- _TASK INSTRUCTIONS_:
The lines from the start of the data through the line containing "nrm[:, 4 * half" are to be reproduced exactly, both ends included.

Records drawn from a dataset

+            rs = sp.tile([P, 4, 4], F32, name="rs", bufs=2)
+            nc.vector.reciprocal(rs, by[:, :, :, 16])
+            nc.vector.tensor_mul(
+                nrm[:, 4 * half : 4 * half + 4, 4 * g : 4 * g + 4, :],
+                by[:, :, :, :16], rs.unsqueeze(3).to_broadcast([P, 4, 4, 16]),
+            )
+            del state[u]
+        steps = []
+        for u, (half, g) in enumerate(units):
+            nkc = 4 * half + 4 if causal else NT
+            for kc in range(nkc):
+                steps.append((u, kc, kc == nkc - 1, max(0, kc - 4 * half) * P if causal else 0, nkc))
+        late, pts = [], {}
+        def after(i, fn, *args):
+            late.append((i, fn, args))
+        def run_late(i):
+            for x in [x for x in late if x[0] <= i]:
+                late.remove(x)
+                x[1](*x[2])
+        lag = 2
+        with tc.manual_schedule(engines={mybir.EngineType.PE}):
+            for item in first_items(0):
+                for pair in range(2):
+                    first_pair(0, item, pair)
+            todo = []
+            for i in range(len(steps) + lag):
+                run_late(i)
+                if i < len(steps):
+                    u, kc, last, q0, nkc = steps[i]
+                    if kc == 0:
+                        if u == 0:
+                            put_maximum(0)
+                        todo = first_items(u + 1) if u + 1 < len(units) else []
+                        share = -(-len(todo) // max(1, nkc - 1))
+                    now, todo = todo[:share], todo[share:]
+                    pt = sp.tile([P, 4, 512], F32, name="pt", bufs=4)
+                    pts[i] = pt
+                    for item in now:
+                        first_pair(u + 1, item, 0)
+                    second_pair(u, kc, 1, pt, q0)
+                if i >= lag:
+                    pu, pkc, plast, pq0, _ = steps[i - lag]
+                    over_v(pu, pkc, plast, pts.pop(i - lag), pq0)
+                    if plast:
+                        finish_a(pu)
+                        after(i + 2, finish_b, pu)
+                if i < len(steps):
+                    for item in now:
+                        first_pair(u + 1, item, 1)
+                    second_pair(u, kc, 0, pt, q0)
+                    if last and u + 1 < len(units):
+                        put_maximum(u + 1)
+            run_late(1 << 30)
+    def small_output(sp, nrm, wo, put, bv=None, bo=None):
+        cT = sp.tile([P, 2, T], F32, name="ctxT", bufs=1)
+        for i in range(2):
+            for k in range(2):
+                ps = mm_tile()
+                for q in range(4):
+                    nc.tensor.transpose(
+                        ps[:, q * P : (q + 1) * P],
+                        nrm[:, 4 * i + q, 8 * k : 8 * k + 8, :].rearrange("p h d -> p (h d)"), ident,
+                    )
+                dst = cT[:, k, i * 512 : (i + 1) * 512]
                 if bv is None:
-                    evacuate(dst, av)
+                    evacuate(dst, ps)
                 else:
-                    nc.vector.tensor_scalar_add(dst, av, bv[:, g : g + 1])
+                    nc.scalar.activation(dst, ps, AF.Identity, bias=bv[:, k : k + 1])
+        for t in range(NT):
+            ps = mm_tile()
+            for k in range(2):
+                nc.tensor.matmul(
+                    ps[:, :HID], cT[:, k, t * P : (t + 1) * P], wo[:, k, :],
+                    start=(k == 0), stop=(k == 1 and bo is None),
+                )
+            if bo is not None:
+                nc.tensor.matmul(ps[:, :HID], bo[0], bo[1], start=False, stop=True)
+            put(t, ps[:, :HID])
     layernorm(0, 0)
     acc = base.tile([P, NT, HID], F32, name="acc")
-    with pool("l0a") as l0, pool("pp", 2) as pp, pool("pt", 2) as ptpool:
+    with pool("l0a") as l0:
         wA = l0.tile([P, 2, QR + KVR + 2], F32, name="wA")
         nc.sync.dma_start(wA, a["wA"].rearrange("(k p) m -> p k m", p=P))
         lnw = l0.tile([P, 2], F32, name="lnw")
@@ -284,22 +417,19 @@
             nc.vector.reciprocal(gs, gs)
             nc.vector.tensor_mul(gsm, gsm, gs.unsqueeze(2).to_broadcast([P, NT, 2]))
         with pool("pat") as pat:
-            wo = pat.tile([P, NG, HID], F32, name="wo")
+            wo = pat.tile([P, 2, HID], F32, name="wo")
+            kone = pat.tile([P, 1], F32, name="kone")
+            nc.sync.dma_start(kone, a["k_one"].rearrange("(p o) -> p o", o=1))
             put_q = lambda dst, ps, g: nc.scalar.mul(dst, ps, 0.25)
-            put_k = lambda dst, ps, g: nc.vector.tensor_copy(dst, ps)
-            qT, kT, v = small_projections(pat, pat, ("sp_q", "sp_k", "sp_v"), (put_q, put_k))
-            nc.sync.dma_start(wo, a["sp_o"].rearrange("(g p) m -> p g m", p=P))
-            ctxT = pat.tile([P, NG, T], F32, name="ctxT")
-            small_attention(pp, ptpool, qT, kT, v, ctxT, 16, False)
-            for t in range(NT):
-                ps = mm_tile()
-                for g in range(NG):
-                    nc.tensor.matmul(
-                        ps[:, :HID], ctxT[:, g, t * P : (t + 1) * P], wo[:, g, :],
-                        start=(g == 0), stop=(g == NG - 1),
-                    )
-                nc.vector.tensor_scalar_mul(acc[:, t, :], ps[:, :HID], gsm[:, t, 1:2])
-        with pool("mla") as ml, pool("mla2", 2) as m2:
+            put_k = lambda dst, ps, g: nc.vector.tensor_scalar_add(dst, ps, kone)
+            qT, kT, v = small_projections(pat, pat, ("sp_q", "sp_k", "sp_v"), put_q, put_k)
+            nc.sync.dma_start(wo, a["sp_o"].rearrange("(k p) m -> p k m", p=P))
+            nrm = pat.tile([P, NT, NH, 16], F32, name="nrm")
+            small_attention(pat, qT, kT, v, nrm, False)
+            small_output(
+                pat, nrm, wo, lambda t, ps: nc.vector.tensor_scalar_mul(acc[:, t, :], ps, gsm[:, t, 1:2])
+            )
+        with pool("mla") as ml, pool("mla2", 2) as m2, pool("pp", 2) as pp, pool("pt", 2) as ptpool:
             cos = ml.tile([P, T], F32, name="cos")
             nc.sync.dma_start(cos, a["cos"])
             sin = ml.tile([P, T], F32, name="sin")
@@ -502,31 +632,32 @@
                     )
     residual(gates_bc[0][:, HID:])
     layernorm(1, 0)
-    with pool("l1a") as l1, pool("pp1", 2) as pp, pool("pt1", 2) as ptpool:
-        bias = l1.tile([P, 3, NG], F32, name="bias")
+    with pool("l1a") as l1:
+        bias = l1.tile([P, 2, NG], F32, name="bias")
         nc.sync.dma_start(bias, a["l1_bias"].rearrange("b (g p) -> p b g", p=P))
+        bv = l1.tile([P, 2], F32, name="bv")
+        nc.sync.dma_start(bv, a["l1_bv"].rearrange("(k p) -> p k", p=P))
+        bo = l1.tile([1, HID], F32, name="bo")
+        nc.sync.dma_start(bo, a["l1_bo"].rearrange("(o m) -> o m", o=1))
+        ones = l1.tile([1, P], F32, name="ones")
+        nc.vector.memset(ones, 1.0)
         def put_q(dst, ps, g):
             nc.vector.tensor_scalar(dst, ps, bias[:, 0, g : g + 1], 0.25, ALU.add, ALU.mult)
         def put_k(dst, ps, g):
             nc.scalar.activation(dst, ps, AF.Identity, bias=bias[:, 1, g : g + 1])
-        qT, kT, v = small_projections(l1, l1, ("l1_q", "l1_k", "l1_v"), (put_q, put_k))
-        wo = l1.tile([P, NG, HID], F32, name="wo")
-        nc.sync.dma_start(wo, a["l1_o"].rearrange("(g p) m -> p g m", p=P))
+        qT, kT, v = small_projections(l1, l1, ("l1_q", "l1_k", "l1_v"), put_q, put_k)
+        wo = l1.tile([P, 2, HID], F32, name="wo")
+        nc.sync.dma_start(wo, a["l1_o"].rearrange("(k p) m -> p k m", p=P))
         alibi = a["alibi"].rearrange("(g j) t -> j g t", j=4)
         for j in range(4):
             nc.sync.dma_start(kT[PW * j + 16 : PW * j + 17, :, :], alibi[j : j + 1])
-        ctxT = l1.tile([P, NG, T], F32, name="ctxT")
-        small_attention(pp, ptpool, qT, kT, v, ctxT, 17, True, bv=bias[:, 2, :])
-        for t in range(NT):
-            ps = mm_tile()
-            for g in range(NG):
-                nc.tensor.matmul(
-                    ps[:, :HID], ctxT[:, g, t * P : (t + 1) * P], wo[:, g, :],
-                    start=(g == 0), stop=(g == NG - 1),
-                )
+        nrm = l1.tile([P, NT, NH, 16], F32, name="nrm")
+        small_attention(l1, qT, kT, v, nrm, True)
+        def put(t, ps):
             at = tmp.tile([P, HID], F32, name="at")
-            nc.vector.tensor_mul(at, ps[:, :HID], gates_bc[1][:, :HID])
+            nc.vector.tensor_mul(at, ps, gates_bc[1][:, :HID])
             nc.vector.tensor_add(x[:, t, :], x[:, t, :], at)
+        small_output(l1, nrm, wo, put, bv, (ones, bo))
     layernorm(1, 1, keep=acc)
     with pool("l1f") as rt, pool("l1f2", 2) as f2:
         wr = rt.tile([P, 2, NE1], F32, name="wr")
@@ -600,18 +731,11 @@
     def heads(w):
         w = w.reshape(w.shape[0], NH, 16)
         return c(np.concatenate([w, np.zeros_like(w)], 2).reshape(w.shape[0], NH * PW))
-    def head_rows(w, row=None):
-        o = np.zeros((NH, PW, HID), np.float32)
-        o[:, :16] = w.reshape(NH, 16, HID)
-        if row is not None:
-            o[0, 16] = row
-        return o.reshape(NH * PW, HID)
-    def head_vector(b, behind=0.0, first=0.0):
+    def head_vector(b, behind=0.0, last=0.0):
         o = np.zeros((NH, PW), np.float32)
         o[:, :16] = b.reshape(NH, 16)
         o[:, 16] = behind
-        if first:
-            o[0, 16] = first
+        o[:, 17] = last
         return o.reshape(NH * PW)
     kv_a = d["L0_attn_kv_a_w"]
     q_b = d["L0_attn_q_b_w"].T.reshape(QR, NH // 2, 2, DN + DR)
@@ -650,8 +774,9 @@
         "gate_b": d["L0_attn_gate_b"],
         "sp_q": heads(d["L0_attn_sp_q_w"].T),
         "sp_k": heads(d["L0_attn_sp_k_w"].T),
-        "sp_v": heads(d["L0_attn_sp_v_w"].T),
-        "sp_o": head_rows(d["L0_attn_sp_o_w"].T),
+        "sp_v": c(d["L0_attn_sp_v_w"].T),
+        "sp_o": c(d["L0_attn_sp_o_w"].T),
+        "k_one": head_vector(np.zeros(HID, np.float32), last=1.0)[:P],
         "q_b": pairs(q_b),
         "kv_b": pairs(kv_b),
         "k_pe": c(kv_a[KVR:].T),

- _TASK SOLUTION_:
+            rs = sp.tile([P, 4, 4], F32, name="rs", bufs=2)
+            nc.vector.reciprocal(rs, by[:, :, :, 16])
+            nc.vector.tensor_mul(
+                nrm[:, 4 * half : 4 * half + 4, 4 * g : 4 * g + 4, :],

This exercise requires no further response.